I'm implementing an OCB-AES cipher (which is described in RFC 7253), now I have to call the AES encipher function (I'll refer to that as AES-256, described in FIPS 197)
Pre-summary: I'm not sure which encipher function FIPS 197 refers to. Of course, it should be the cipher function; however, the function parameters are different.
Here's an excerpt from OCB's "associated data hash function":
Function name: HASH Input: K, string of KEYLEN bits // Key A, string of any length // Associated data Output: Sum, string of 128 bits // Hash result Sum is defined as follows. // // Key-dependent variables // L_* = ENCIPHER(K, zeros(128)) L_$ = double(L_*) ...
Another excerpt from OCB:
To be complete, the algorithms in this document require ... a blockcipher operating on 128-bit blocks... ... ENCIPHER(K,P) The blockcipher function mapping 128-bit plaintext block P to its corresponding ciphertext block using KEYLEN-bit [256-bit] key K.
So, I jumped to FIPS 197. Here's the cipher function:
Cipher(byte in[4*Nb], byte out[4*Nb], word w[Nb*(Nr+1)]) begin byte state[4,Nb] state = in AddRoundKey(state, w[0, Nb-1]) // See Sec. 5.1.4 for round = 1 step 1 to Nr–1 SubBytes(state) // See Sec. 5.1.1 ShiftRows(state) // See Sec. 5.1.2 MixColumns(state) // See Sec. 5.1.3 AddRoundKey(state, w[round*Nb, (round+1)*Nb-1]) end for SubBytes(state) ShiftRows(state) AddRoundKey(state, w[Nr*Nb, (Nr+1)*Nb-1]) out = state end
After looking at the table (where $1 \text{ words} = 4 \text{ bytes}$)

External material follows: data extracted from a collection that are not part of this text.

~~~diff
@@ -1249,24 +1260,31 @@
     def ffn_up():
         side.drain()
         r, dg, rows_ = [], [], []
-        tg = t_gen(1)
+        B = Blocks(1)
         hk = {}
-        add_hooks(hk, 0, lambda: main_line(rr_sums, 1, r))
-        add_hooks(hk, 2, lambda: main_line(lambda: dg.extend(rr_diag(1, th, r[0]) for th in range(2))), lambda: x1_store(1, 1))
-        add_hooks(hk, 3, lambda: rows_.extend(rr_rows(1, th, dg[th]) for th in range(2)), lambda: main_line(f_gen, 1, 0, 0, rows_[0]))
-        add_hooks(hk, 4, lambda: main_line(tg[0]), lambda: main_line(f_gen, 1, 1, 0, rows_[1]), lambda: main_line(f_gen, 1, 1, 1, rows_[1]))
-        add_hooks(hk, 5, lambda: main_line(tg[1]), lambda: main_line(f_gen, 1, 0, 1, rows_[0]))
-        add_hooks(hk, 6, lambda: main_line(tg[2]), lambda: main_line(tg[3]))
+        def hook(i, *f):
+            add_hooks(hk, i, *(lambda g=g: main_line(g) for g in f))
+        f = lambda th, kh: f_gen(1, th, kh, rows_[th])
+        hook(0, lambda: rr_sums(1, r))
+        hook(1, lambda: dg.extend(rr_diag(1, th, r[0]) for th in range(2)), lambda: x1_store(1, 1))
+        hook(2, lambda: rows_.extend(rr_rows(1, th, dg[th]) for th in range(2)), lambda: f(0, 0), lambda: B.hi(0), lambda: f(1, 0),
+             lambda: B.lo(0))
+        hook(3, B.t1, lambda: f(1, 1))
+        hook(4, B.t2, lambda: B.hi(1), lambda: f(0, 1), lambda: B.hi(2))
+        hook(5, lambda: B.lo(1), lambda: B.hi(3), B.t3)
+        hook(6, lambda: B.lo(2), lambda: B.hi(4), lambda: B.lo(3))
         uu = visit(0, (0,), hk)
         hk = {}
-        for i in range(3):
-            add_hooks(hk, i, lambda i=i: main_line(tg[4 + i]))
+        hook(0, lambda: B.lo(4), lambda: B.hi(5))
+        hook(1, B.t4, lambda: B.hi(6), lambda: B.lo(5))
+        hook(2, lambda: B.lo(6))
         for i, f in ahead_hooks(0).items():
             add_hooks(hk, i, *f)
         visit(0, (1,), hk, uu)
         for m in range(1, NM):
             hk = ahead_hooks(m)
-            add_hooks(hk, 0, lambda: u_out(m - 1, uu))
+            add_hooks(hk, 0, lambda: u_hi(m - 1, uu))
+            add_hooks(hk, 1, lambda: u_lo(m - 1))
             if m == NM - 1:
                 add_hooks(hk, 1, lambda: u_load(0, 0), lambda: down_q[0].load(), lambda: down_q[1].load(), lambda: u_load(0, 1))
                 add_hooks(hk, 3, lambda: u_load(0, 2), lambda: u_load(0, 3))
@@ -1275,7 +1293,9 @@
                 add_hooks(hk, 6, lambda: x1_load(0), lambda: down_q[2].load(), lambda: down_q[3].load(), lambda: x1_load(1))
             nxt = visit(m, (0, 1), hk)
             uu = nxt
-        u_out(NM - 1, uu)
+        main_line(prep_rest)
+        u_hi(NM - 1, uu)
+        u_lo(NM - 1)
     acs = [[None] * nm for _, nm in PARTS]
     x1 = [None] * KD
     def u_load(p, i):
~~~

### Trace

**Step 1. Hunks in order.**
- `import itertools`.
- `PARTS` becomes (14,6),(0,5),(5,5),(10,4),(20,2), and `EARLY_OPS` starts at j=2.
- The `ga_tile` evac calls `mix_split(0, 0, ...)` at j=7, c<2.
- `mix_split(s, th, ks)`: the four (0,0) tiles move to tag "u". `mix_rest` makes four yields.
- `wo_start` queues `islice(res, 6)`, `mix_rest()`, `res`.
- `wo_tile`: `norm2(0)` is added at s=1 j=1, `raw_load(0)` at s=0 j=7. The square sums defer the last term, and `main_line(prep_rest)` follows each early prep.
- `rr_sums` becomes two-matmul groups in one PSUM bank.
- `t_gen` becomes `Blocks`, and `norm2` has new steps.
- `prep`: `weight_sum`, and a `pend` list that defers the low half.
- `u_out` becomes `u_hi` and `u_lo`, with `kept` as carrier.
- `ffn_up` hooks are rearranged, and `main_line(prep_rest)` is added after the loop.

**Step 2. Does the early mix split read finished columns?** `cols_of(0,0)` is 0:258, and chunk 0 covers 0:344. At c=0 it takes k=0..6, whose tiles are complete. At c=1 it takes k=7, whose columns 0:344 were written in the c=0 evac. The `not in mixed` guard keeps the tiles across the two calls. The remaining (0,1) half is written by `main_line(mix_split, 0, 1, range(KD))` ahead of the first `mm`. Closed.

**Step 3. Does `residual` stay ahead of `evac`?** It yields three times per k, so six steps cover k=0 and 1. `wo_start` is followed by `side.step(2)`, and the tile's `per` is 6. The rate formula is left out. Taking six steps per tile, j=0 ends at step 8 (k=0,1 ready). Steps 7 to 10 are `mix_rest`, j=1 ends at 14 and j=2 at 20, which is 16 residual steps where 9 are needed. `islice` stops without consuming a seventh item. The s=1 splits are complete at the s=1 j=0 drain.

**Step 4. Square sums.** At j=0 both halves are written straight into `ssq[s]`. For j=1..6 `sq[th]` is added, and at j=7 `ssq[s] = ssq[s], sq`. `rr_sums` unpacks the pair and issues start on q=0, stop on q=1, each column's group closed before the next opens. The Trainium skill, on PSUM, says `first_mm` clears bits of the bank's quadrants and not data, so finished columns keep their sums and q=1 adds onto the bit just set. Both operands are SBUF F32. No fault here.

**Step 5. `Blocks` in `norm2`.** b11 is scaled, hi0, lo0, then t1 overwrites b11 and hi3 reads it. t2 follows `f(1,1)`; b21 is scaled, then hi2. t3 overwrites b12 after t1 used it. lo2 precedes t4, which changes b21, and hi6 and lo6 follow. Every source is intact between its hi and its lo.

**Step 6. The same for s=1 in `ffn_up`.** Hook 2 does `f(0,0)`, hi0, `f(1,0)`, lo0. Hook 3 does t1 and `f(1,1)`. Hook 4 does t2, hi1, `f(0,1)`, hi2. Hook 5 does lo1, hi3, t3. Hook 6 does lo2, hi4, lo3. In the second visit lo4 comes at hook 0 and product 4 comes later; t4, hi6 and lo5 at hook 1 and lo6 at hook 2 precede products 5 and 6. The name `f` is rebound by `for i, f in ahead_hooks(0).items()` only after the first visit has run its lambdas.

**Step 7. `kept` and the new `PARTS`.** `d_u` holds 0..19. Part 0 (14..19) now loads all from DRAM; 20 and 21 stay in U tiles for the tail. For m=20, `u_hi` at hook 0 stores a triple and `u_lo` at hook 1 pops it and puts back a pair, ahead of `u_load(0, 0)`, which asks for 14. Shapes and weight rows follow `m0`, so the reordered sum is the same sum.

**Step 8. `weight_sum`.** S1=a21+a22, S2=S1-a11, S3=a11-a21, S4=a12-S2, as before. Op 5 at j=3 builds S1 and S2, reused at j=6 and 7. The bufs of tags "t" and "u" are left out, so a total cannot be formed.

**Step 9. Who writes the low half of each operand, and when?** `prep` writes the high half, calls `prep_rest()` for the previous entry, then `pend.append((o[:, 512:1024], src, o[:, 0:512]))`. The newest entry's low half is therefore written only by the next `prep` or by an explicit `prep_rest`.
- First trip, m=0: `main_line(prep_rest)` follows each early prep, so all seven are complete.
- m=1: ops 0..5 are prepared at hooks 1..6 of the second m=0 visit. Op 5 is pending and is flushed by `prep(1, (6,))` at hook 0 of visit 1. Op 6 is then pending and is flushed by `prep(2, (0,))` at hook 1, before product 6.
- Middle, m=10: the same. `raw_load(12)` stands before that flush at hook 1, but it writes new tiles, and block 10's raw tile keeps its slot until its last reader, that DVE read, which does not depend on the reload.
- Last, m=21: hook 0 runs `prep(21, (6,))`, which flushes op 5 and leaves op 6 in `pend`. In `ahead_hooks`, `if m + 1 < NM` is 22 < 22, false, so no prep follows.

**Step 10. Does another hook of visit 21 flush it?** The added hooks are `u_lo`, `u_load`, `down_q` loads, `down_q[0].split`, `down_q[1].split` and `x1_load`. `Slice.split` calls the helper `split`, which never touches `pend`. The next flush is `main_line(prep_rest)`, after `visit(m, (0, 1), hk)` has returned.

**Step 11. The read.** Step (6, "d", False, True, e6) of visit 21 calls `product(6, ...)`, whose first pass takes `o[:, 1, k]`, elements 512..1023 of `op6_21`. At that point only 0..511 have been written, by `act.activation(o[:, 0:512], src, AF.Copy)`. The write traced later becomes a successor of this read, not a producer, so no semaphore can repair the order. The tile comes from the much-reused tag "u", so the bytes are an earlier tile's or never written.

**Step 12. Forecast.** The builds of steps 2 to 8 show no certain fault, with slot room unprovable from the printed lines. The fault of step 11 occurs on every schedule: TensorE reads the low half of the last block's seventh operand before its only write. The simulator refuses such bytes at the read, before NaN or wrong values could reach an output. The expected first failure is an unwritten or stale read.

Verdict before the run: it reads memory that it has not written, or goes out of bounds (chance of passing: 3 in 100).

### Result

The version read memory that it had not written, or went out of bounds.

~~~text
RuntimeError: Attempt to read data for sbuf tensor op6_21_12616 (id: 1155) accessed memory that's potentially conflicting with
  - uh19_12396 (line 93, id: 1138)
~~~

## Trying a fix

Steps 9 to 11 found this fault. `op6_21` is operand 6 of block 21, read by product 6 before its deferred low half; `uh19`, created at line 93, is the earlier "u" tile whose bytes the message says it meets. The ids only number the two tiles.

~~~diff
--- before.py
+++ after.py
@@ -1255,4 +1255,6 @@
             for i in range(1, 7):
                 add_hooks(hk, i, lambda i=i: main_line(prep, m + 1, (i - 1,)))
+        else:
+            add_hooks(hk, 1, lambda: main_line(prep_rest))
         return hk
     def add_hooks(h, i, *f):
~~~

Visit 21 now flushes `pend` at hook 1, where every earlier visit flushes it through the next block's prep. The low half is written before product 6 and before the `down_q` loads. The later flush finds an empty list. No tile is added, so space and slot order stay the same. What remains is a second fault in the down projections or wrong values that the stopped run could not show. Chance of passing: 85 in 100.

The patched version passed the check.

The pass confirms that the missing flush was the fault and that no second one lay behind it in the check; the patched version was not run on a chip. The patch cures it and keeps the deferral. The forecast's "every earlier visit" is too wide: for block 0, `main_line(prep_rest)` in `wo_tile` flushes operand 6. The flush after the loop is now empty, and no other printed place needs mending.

$$\begin{array}{|c|c|c|c|}& \text{Key length }(Nk \text{ words)} & \text{Block size } (Nb \text{ words)} & \text{Number of rounds }(Nr)\\\text{AES }128&4&4&10 \\\text{AES }192&6&4&12\\\text{AES }256&8&4&14\end{array}$$
Paraphrasing only the input parameters for $256$:
void cipher(char in[16], char w[240]);
Here's the main point: The first excerpt wants me to call AES-256 cipher with 1) the key 2) zeros of 16 bytes. How can I pass the 256-bit key and 128-bit zero? One parameter has $240$ bytes and the other has $16$? Is my "function prototype" for the cipher wrong, or do I need to use key expansion, etc..., somehow?